Incrivelmente, chegou ao solo alemão com algumas escoriações, queimaduras nas mãos e no rosto e um joelho torcido… mas vivo. Os densos pinheiros da região e o espesso tapete de neve amorteceram a queda. Após três horas de dor, foi encontrado por civis alemães e levado a para o hospital Meschede. Lá, foi interrogado pela Gestapo, o serviço de inteligência nazista. É claro que os alemães não acreditaram em sua narrativa, mas logo localizaram o ponto onde o inglês caíra. Sobre a neve estava o equipamento que deveria acionar o paraquedas, intacto, demonstrando que não fora usado. A Inteligência alemã também encontrou a carcaça do avião abatido, com evidências que confirmavam o relato de Alchemade.

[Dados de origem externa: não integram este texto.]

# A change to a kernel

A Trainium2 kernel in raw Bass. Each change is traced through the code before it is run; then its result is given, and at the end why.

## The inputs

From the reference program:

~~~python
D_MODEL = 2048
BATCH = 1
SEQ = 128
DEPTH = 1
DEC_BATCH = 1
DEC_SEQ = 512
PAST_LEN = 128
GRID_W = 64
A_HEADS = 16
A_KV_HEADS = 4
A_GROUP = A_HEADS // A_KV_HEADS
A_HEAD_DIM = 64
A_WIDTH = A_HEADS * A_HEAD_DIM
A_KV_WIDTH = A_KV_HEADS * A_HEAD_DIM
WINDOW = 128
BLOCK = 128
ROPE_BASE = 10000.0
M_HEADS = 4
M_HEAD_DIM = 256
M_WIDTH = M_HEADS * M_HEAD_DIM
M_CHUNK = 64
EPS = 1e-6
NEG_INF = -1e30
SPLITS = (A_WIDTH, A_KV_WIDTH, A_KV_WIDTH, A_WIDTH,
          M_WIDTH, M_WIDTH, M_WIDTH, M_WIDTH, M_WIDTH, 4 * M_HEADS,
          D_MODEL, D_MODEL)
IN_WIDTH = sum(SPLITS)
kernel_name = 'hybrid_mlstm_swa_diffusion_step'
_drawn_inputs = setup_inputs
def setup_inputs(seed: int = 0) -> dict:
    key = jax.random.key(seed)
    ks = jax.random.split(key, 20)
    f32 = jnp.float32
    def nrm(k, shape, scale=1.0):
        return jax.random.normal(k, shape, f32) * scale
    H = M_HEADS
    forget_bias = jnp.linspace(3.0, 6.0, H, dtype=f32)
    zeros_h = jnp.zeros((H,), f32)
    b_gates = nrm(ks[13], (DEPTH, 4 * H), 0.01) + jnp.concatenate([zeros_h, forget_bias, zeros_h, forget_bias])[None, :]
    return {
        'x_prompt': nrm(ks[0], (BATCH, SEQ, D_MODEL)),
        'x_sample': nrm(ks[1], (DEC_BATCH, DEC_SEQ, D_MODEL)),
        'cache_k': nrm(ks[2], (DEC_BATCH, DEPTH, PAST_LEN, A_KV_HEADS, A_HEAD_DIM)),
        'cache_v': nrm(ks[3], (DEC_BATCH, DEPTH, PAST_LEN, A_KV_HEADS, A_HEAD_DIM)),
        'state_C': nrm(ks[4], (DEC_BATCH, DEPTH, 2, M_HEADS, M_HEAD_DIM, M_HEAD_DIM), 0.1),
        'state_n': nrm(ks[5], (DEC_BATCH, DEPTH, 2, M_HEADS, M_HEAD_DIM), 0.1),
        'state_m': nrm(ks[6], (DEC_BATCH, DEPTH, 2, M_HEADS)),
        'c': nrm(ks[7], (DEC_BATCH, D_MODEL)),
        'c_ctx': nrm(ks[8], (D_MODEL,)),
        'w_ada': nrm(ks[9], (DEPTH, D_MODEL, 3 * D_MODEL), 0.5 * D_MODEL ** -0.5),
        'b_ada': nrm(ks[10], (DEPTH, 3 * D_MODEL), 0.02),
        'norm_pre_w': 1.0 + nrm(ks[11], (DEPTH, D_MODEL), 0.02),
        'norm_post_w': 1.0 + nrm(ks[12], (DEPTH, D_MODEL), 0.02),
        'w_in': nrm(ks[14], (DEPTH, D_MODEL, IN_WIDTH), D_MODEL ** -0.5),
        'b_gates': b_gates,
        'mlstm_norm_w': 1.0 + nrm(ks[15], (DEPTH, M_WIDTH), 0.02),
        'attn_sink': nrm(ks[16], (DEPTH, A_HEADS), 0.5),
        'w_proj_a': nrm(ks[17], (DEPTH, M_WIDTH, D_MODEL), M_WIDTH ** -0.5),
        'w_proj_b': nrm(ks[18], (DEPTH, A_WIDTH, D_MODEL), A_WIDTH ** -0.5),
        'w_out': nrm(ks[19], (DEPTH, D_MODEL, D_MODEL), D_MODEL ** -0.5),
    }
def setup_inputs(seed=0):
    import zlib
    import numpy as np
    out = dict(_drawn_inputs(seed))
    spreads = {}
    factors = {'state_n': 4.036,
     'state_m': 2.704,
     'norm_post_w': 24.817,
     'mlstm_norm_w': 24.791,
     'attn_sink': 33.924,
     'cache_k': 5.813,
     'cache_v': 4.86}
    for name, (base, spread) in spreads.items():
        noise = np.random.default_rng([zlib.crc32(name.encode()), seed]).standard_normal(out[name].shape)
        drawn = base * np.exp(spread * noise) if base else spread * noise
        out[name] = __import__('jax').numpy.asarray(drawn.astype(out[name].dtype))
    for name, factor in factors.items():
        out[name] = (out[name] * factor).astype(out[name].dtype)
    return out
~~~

Da tripulação do Lancaster, quatro morreram na queda, dois conseguiram saltar em paraquedas, e Alchemadefoi salvo pelo destino.

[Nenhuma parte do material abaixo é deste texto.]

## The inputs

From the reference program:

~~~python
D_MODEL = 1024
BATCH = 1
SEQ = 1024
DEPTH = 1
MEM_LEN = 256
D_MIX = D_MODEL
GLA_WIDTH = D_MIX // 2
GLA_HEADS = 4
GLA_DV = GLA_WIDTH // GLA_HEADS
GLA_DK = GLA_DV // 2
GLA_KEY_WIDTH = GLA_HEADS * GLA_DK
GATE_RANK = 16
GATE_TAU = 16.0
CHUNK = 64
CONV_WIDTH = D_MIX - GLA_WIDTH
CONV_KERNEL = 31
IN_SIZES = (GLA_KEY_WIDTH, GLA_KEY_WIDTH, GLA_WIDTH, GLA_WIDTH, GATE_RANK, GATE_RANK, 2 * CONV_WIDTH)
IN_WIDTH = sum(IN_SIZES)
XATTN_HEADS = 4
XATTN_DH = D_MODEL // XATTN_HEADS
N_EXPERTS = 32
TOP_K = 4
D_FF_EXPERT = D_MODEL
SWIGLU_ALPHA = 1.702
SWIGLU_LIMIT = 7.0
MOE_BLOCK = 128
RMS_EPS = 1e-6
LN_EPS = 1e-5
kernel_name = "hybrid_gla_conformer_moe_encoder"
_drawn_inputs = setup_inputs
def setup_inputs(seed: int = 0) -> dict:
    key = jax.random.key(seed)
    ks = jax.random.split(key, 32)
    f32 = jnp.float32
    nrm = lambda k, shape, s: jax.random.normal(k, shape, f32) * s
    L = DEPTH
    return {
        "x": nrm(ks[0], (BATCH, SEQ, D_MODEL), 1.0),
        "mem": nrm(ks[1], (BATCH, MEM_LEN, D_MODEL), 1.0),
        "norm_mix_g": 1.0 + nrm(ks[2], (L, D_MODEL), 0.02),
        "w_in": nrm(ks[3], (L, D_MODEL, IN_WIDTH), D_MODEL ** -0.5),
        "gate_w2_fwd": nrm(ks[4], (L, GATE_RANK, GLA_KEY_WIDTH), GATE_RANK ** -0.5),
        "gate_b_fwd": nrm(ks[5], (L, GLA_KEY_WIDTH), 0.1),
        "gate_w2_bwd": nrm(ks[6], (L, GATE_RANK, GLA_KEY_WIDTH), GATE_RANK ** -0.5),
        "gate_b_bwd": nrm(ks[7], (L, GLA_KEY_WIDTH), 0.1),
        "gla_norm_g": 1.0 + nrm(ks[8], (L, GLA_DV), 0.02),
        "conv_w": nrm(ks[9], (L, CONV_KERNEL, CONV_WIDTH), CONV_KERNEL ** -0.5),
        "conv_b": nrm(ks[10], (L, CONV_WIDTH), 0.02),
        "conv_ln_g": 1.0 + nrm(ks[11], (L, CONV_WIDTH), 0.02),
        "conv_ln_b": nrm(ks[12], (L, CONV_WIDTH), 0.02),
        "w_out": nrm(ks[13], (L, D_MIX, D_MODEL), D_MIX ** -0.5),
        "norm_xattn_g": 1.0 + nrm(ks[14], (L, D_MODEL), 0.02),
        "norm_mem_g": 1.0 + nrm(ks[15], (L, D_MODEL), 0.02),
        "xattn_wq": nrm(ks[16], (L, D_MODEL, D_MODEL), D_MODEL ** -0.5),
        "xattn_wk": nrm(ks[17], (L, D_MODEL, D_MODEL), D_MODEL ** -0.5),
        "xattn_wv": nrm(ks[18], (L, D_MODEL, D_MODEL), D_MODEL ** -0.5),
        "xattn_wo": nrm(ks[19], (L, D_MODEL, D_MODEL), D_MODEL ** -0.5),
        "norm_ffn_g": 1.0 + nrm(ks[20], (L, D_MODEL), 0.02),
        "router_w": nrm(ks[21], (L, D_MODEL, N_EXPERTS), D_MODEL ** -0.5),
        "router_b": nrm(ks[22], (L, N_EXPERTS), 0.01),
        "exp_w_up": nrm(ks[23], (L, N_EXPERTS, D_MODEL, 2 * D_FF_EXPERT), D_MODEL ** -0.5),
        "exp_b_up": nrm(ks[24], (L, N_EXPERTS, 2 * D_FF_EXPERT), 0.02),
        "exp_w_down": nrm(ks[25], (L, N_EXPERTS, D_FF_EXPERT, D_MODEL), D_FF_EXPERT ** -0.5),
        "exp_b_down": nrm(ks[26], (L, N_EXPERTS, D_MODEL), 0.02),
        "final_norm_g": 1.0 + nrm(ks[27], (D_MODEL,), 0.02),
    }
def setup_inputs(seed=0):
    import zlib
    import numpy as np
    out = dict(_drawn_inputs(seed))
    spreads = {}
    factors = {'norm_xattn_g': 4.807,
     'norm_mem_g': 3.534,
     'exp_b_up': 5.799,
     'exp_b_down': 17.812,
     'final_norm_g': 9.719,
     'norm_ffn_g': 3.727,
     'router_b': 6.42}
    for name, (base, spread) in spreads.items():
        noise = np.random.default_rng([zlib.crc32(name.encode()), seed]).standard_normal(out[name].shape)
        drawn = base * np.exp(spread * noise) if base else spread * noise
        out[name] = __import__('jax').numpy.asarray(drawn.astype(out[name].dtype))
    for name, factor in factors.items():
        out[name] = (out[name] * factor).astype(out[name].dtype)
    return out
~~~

Os meticulosos oficiais alemães redigiram um termo atestando todo o ocorrido, documento que foi recolhido e transcrito pelas Forças Armadas inglesas. De seu aprisionamento até o final da guerra, Alchemade tornou-se um prisioneiro famoso por sua aventura. Até a imprensa alemã o fotografou antes de ser recolhido ao campo Stalag Luft III, na Polônia.

Findo o conflito, Alchemade deu muitas entrevistas, uma das quais está disponível no Youtube. Escreveu um artigo publicado pela revista “Selections of Reader’s Digest: “Eu caí de 6.0000 metros e estou vivo”. Em um dos depoimentos, declarou:

Avro Lancaster voando sobre a França, em 1944, observando-se a pequena nacele de cauda com suas quatro metralhadoras.

“…Se eu tivesse ficado, eu teria queimado até a morte, e minhas roupas já estavam em chamas e meu rosto e minhas mãos estavam em queimaduras, apesar de que, naquele momento, eu nem percebia a dor por causa de meu estado de super excitamento… Eu decidi pular e terminar tudo aquilo o mais rápido e limpo que eu pudesse. Eu girei a torre à estibordo, e, sem nem ao menos me importar em tirar meu capacete e meu intercom, dei um pulo para atrás ao encontro do céu noturno…”

Realmente a Morte não tinha pressa em ceifar nosso herói. Depois da guerra, ele foi trabalhar em uma indústria química em sua vila natal de Loughborough, onde escapou de três acidentes industriais graves. Após o terceiro, decidiu tornar-se comerciário.

Nikolas Alchemade faleceu de causas naturais aos 64 anos, em junho de 1987.

O impossível acontece? Acontece querido leitor. Mas eu recomendo veementemente sempre seguir a máxima difundida por Carl Sagan: “Alegações extraordinárias exigem evidências extraordinárias”. E, no caso de nosso personagem de hoje, os documentos e testemunhos alemães foram evidências realmente extraordinárias… Até a próxima.